(What you need to do)
From the entries below, return only the lines starting at the one that contains "concourse.bass_interp.WorkerFailure: Worker process" and ending at the one that contains "(The other workers'", exactly as they stand.

Saved data entries

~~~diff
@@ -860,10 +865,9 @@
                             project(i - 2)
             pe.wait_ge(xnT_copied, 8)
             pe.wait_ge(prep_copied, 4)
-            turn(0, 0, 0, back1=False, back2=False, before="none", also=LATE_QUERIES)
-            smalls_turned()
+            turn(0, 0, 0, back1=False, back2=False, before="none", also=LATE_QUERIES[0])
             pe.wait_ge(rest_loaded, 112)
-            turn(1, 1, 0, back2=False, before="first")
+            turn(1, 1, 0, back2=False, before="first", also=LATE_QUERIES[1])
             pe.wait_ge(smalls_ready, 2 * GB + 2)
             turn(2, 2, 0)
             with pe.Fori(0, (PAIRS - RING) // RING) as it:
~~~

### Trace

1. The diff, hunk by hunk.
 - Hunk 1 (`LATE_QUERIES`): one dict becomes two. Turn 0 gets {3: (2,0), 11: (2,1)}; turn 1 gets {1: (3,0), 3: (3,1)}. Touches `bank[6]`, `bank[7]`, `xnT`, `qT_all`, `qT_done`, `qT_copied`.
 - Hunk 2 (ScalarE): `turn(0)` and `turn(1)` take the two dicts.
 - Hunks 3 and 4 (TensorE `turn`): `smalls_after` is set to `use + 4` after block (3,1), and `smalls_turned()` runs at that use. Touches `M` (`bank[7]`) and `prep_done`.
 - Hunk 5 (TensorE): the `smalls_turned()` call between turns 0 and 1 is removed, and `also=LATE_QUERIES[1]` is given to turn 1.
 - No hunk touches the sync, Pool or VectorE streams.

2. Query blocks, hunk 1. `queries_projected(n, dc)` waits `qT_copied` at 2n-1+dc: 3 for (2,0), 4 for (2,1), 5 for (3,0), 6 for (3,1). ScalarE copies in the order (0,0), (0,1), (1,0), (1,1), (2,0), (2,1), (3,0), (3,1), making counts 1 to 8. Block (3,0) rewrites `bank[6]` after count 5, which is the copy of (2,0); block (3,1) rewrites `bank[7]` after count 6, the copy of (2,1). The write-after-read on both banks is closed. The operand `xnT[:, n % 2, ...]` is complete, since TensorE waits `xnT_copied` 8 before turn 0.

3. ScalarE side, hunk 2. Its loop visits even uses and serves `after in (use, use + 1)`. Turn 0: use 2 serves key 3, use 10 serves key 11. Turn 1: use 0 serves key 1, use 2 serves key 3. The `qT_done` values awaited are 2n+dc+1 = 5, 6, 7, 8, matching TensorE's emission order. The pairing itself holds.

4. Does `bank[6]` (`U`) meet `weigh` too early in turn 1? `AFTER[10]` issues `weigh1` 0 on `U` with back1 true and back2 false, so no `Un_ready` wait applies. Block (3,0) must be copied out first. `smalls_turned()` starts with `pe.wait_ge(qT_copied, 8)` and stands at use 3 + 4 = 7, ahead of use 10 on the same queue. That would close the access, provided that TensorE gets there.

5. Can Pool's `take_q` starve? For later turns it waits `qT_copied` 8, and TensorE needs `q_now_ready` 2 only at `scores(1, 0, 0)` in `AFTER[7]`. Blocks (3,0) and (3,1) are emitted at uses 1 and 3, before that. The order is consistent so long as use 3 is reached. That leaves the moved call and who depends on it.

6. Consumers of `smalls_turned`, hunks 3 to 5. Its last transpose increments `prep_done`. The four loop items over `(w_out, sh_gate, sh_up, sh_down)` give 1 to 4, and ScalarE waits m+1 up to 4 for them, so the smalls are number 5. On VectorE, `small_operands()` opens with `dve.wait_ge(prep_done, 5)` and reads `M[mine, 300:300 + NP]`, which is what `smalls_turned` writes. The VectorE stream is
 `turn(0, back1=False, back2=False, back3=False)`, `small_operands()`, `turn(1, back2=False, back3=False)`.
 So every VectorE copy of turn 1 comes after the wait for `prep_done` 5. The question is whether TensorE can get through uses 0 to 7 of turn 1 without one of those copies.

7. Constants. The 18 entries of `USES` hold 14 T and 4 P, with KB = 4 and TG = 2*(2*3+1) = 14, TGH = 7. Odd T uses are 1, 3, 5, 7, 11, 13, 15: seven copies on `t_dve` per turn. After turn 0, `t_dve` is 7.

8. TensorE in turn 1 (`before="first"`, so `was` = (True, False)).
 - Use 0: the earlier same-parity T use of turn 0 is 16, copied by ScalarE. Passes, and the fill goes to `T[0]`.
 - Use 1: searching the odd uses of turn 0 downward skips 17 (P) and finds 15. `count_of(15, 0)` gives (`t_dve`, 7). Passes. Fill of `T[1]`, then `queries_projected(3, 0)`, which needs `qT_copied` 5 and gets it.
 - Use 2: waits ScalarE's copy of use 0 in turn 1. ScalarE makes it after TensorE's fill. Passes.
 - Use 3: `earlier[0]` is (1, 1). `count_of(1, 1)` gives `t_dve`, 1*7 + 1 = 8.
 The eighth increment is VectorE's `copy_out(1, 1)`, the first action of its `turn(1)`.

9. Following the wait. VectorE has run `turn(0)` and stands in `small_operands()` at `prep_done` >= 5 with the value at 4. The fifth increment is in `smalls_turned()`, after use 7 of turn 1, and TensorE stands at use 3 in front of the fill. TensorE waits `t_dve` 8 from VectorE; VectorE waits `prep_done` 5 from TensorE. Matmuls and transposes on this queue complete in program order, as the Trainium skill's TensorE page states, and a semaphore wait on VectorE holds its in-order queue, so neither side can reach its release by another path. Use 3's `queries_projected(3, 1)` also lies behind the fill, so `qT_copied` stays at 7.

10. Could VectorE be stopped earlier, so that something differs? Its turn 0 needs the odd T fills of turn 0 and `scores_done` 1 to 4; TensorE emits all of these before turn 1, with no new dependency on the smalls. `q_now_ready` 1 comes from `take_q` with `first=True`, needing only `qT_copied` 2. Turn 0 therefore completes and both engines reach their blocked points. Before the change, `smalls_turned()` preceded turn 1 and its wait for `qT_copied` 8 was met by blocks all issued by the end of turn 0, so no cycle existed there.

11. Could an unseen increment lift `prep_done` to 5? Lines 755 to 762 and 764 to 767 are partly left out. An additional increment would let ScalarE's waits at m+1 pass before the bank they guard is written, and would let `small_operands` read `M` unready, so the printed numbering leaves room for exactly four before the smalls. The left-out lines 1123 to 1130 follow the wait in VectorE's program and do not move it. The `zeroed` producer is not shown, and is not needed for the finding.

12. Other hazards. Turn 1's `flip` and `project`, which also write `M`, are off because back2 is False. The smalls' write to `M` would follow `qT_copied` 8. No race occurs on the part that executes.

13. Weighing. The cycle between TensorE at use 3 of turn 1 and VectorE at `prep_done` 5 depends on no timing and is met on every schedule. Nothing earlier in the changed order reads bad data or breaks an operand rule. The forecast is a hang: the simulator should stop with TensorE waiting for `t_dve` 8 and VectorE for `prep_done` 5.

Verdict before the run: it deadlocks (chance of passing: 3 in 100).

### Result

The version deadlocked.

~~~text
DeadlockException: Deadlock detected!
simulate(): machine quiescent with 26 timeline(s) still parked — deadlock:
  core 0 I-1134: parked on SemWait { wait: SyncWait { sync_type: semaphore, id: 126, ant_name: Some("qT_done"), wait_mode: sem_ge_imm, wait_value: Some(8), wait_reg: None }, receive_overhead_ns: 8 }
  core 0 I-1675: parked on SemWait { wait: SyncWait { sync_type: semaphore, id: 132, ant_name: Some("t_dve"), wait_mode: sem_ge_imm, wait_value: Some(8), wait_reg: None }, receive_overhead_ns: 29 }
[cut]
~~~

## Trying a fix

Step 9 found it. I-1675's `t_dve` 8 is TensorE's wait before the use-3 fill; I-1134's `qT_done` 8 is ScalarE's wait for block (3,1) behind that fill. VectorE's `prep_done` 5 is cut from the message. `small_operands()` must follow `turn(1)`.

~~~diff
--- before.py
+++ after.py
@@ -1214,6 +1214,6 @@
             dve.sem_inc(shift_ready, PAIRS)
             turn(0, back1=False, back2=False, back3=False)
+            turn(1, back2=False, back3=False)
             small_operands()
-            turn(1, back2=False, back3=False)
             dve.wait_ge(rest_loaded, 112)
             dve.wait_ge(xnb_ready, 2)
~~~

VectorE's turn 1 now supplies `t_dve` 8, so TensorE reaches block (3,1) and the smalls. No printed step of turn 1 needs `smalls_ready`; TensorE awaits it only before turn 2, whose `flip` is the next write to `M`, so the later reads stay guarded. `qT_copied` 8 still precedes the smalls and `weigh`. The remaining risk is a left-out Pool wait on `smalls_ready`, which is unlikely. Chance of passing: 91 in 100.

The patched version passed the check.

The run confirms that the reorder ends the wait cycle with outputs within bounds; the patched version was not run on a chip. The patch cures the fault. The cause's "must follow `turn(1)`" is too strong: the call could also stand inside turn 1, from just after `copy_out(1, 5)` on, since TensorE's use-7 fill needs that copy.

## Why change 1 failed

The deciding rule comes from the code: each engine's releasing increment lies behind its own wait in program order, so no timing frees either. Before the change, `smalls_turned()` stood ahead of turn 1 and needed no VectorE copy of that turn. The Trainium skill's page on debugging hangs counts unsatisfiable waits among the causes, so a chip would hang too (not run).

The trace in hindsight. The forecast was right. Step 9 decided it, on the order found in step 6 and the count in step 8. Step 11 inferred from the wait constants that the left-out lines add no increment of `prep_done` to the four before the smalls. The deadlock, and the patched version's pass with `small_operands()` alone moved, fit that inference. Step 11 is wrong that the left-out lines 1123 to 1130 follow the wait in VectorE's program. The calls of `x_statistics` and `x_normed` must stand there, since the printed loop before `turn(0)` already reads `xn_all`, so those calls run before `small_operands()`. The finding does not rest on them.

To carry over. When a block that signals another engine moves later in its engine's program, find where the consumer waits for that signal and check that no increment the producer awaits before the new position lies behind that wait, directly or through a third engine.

--

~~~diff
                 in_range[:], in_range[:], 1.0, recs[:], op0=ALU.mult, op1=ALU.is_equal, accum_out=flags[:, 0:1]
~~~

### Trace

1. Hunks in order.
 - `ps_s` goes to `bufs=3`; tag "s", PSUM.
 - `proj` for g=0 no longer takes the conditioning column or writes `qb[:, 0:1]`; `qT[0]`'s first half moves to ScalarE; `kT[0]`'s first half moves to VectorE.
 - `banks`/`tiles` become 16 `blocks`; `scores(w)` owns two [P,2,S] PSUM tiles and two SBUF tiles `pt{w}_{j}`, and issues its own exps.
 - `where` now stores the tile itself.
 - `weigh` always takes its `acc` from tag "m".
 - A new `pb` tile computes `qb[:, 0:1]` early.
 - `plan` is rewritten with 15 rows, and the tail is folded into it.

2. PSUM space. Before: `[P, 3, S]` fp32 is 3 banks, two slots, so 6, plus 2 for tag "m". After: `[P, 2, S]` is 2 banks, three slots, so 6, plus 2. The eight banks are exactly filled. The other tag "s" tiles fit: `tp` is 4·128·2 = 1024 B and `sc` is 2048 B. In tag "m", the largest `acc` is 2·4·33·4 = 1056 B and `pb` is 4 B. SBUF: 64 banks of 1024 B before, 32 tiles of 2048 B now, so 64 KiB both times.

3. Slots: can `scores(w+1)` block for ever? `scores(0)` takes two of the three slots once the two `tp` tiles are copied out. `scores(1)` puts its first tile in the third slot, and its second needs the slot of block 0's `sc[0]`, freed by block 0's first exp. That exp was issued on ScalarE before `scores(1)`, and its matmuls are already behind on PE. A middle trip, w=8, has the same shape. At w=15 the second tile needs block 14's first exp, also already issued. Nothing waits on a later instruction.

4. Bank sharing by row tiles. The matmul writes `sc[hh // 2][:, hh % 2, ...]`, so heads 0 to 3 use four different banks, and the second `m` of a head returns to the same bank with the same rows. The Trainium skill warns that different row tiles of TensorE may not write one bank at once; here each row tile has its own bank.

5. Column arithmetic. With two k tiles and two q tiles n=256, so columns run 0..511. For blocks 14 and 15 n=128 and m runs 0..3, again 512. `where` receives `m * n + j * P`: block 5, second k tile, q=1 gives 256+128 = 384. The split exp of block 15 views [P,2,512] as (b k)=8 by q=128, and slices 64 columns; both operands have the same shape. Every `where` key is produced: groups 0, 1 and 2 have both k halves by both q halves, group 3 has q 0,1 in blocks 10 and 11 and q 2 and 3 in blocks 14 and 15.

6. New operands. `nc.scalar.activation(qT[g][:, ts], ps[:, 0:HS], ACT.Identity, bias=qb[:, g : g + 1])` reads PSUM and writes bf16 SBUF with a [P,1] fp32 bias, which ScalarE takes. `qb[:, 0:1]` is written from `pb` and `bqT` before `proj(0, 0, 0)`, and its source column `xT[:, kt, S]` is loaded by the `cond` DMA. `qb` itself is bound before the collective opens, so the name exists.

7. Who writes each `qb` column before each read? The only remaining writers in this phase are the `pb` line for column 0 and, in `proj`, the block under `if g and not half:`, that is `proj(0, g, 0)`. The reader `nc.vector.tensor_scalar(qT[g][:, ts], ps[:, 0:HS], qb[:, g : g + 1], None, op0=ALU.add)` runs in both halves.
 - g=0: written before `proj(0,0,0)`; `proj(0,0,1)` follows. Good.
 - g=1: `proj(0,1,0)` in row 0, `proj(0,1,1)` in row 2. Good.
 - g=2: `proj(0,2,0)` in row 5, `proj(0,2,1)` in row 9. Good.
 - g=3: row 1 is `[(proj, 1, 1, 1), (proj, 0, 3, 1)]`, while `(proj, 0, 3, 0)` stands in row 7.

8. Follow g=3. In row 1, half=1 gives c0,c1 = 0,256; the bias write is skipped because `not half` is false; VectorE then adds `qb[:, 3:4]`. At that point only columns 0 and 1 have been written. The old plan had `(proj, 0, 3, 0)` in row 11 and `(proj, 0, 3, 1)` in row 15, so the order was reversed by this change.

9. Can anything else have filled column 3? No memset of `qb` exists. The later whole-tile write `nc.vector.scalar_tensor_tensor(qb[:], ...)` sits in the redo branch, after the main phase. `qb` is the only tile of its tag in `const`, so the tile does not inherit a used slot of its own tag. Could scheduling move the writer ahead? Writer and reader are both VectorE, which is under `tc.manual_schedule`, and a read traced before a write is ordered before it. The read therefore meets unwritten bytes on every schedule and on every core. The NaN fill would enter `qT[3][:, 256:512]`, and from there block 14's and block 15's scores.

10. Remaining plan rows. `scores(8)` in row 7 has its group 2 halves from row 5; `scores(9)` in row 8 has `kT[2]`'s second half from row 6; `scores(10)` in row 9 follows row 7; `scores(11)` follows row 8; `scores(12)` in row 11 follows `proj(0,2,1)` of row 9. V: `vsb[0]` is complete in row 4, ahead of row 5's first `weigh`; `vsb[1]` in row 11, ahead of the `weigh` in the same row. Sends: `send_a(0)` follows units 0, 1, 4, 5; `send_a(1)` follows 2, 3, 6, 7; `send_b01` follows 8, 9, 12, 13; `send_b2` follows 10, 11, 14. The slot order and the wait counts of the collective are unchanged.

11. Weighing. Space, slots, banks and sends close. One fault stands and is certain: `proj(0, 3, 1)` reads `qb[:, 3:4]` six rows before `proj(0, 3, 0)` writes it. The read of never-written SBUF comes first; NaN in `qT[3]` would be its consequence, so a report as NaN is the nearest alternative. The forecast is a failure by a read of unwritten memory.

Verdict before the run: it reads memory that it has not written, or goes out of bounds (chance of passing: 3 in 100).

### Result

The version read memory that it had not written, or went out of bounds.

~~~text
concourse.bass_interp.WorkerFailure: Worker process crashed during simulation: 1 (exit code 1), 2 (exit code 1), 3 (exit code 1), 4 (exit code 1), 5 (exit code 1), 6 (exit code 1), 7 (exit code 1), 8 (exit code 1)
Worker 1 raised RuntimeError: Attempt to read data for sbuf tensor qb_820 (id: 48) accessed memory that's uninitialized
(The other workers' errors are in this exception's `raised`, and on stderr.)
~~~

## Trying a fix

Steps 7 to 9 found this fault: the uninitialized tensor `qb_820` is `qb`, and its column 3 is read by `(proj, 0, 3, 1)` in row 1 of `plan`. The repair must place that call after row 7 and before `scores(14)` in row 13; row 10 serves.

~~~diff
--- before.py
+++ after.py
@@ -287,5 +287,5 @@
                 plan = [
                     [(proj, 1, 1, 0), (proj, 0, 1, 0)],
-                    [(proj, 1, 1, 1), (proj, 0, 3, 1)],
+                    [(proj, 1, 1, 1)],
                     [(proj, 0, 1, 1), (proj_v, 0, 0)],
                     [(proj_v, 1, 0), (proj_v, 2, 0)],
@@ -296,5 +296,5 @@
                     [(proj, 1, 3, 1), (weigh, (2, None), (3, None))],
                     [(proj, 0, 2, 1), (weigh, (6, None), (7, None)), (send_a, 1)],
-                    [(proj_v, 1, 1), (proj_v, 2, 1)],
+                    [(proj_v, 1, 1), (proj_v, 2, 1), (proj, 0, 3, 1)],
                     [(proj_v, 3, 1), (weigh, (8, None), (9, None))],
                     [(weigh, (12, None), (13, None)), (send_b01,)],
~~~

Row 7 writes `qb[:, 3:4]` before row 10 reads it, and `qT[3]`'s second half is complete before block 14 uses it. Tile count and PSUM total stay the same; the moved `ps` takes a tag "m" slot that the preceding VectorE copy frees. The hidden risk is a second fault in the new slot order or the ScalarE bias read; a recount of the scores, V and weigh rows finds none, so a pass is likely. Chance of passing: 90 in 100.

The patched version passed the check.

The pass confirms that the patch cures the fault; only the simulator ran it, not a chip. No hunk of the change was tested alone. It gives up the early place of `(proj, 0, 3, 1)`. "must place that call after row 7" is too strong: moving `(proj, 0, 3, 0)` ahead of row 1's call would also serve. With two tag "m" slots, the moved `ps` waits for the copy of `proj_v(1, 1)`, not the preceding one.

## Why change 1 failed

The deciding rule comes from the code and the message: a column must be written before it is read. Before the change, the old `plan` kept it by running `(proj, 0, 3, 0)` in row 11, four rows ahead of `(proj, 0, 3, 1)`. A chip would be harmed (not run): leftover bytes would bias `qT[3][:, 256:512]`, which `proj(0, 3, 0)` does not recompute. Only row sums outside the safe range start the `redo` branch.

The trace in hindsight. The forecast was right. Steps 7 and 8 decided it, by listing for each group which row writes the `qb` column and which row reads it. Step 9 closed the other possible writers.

(Result of the task)
concourse.bass_interp.WorkerFailure: Worker process crashed during simulation: 1 (exit code 1), 2 (exit code 1), 3 (exit code 1), 4 (exit code 1), 5 (exit code 1), 6 (exit code 1), 7 (exit code 1), 8 (exit code 1)
Worker 1 raised RuntimeError: Attempt to read data for sbuf tensor qb_820 (id: 48) accessed memory that's uninitialized
(The other workers' errors are in this exception's `raised`, and on stderr.)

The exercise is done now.